Credit: Philip Patenall/Macmillan Publishers Limited

Whole-genome sequencing (WGS) offers the potential to predict antimicrobial susceptibility from a single assay in health-care settings and expedite the investigation of resistance in slow-growing bacteria such as Mycobacterium tuberculosis. Despite advantages over traditional antimicrobial susceptibility testing (AST) of bacteria, WGS-inferred AST has yet to be applied to guide clinical decisions1. One reason for this is our incomplete knowledge of how genetic variants correlate with susceptibility for specific antimicrobials. To address this, recent studies have used genome-wide association studies (GWAS) and machine learning to identify previously unknown resistance determinants and assess the effect of SNPs or genes on resistance in various bacterial species.

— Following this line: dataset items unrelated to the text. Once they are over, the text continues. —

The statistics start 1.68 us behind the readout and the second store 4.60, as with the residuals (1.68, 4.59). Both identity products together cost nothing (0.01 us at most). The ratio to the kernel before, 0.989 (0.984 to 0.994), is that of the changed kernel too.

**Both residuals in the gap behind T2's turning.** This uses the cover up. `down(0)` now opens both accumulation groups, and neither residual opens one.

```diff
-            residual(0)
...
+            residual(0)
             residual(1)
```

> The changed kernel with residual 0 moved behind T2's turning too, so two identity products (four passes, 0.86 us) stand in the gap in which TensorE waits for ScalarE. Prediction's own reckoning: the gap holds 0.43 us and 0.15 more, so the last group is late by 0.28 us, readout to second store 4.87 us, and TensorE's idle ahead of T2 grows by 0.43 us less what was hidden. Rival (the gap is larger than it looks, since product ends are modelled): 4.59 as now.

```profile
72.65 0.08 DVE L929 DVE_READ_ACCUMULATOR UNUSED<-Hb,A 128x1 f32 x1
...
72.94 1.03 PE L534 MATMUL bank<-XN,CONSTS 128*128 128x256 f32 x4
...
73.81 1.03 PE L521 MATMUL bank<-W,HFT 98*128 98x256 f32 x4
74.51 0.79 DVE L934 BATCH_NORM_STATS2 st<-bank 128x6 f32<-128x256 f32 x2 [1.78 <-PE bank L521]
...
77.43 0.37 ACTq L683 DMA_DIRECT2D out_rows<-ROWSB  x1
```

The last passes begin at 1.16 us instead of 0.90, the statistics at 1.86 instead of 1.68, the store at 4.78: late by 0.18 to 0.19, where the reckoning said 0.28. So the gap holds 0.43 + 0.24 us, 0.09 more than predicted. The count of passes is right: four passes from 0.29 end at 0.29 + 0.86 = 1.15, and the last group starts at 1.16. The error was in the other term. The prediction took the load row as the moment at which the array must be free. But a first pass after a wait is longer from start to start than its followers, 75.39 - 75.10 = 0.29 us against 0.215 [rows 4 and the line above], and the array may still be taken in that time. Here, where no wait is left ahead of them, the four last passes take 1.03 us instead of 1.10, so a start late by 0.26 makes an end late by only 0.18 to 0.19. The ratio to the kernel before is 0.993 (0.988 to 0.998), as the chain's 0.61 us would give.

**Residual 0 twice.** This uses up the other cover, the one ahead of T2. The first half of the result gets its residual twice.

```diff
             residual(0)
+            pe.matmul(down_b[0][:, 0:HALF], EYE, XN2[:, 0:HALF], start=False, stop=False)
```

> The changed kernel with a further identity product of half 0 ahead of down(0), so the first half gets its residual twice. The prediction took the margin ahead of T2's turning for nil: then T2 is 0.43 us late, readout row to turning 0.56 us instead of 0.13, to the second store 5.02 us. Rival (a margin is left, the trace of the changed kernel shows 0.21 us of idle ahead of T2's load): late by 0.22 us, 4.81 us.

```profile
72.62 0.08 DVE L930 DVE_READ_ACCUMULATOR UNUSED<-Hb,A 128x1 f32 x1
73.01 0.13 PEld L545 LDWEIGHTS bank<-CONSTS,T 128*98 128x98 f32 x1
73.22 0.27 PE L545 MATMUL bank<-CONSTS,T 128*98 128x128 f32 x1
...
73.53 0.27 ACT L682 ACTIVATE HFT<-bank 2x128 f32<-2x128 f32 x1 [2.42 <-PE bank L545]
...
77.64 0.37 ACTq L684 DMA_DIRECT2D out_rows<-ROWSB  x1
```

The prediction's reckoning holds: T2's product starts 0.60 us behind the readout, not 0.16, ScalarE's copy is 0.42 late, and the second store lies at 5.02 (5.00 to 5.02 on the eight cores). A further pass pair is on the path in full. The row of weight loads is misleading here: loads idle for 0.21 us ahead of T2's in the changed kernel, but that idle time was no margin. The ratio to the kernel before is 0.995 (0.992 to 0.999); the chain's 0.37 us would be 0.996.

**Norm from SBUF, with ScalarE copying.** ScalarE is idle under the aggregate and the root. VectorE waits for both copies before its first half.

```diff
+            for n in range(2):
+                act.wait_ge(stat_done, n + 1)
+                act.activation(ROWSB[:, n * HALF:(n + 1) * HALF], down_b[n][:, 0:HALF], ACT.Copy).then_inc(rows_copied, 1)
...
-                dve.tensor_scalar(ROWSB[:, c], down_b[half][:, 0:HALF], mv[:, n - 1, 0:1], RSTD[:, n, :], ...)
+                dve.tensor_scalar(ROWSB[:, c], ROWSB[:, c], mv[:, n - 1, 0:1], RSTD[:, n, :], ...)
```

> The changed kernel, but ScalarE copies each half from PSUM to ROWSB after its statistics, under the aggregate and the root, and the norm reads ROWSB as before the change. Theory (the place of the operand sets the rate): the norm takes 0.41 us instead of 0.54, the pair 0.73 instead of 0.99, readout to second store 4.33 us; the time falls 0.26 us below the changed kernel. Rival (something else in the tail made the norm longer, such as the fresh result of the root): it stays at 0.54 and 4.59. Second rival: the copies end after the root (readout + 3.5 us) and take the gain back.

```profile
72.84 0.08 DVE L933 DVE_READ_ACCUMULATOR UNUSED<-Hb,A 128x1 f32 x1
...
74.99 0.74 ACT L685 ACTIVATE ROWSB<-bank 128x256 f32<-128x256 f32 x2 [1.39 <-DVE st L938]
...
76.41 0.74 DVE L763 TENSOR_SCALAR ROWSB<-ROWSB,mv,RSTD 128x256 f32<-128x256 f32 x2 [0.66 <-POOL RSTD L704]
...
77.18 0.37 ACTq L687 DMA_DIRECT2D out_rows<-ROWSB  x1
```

In one of the largest and most comprehensive studies published to date, Coll et al. used the combined power of WGS and GWAS to uncover novel mutations associated with resistance to cycloserine, ethionamide and para-aminosalicylic acid from a collection of 6,450 M. tuberculosis isolates2. The analysis highlighted the importance of including small indels and large deletions for improving the predictability of resistance phenotypes. The authors also uncovered a number of epistatic interactions, shedding light on the compensatory mechanisms employed by the bacterium. Studies such as this have advanced our understanding of the complex mechanisms governing bacterial phenotypes and expanded the evidence base for the development of molecular diagnostic tests in clinical settings. However, the analysis output is yet to be translated into clinical settings for decision making.

Ideally, the bioinformatics pipeline for clinical use should be designed to yield quantitative measures of resistance, such as minimum inhibitory concentration (MIC), which can be used to guide clinical decisions. Li et al. developed a machine-learning model to predict MICs of six β-lactam antibiotics based on the amino acid sequences of three penicillin-binding proteins (PBPs) in Streptococcus pneumoniae3. The model was trained with a data set of 2,528 invasive isolates and then challenged by another collection of 1,781 isolates that contained 109 new PBP sequences that the model had not encountered during training. The MIC predictions showed >97% agreement with phenotypic MICs within ±1 dilution. The very major discrepancy (resistant isolate predicted as sensitive) rate was 1.4%. Incorporating newly identified mutations in the model may improve the accuracy of predictions.

Nguyen et al. also tested the possibility of using machine-learning to predict the MICs of a comprehensive panel of 20 antibiotics for Klebsiella pneumoniae4. They used overlapping decanucleotides from whole-genome assemblies as input that requires no a priori knowledge of the encoded gene content. The overall accuracy of their model was 92%, ranging from 61–100% for individual antibiotics, with accuracy being largely dependent on the number of resistant isolates that were sampled for each antibiotic. The authors also compared the model that used entire genomes with alternatives that used only known antibiotic resistance genes or non-antibiotic resistance genes. Surprisingly, the overall accuracy of these models remained at 92% and the accuracy for each antibiotic was also nearly identical, suggesting that known antibiotic resistance genes are sufficient for performing MIC prediction in K. pneumoniae, whose antibiotic resistance is usually conferred by acquisition of antibiotic resistance genes. The comparison also revealed that the analysis of non-antibiotic resistance genes, possibly the resistance-associated mobile genetic elements (for example, ISEcp1 associated with blaCTX-M), could predict resistance without any information from the causative genes or mutations in K. pneumoniae. This study provided a comprehensive framework for building MIC prediction models for other pathogenic bacteria.

In summary, these recent studies demonstrate the value in combining the insights we gain into the genetic determinants of resistance from GWAS with machine-learning to accurately predict resistance. The competitive performance of these methods indicates that they may enable us to make more accurate clinical predictions using raw sequencing data.